[[ Exercise data, beginning ]]

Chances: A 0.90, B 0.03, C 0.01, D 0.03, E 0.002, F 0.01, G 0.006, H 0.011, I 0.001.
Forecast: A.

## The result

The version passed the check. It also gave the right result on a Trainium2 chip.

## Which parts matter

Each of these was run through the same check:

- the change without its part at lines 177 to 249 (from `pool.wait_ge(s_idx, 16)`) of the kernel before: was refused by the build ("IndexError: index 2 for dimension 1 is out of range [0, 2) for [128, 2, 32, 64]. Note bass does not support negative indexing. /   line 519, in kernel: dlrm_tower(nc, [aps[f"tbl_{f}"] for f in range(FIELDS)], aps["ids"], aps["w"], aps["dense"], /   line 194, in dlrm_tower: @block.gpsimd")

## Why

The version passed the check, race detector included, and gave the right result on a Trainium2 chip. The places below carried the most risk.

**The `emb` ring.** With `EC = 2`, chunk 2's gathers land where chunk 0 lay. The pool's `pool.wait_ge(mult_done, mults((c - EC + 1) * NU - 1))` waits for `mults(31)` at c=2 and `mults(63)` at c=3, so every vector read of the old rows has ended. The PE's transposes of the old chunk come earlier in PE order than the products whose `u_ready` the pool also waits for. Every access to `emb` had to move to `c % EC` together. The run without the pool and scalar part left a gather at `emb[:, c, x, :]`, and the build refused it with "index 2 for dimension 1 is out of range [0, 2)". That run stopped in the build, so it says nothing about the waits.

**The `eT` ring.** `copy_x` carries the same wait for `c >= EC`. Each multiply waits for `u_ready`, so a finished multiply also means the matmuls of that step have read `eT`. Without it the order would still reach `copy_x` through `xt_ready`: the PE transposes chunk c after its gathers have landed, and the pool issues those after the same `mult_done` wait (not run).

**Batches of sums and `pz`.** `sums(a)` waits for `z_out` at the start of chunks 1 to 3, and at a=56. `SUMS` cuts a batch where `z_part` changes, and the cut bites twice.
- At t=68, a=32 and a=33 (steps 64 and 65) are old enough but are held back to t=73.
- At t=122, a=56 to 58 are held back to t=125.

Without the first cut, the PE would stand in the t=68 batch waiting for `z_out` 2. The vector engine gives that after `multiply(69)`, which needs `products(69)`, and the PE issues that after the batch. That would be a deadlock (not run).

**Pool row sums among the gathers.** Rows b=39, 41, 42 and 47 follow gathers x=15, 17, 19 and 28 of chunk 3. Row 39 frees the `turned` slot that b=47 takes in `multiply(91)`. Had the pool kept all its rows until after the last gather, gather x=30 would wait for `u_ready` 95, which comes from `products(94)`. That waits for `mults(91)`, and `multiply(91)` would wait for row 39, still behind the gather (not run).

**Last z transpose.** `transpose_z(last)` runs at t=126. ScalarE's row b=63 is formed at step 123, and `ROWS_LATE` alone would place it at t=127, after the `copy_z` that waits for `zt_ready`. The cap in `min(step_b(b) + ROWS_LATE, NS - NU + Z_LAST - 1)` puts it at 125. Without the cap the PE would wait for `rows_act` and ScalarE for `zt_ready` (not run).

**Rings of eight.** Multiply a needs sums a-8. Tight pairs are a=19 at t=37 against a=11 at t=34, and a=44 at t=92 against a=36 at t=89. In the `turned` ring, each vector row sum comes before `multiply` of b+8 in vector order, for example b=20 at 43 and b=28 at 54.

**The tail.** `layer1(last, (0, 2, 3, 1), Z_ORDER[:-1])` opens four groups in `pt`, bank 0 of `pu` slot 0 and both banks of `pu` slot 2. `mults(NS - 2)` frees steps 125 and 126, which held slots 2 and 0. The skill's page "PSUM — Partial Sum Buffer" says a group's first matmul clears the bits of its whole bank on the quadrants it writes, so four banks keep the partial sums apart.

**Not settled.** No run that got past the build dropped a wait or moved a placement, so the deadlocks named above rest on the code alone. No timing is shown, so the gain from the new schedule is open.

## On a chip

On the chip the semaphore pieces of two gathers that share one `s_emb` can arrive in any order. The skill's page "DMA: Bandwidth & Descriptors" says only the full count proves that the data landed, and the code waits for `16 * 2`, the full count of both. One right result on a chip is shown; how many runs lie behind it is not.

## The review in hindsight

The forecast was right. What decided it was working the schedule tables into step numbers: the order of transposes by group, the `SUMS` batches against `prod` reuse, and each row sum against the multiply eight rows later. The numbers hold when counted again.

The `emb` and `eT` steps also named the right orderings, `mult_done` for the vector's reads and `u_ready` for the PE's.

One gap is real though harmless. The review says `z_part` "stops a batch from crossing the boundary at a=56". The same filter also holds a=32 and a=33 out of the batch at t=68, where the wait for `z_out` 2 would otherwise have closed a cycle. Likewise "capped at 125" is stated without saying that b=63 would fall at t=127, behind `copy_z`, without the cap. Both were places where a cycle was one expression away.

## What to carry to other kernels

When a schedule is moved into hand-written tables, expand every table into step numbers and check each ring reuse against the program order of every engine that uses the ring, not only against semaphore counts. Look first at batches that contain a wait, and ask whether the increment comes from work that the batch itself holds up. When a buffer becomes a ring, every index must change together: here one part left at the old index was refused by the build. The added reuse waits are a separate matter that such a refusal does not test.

[[ Exercise data, end ]]

# [Exercise aim]
Write out, from the lines above, only those from the line with "One gap is real" to the line with "## What to carry to other kernels", exactly as given, including the first and the last.

# [Worked solution]
One gap is real though harmless. The review says `z_part` "stops a batch from crossing the boundary at a=56". The same filter also holds a=32 and a=33 out of the batch at t=68, where the wait for `z_out` 2 would otherwise have closed a cycle. Likewise "capped at 125" is stated without saying that b=63 would fall at t=127, behind `copy_z`, without the cap. Both were places where a cycle was one expression away.

## What to carry to other kernels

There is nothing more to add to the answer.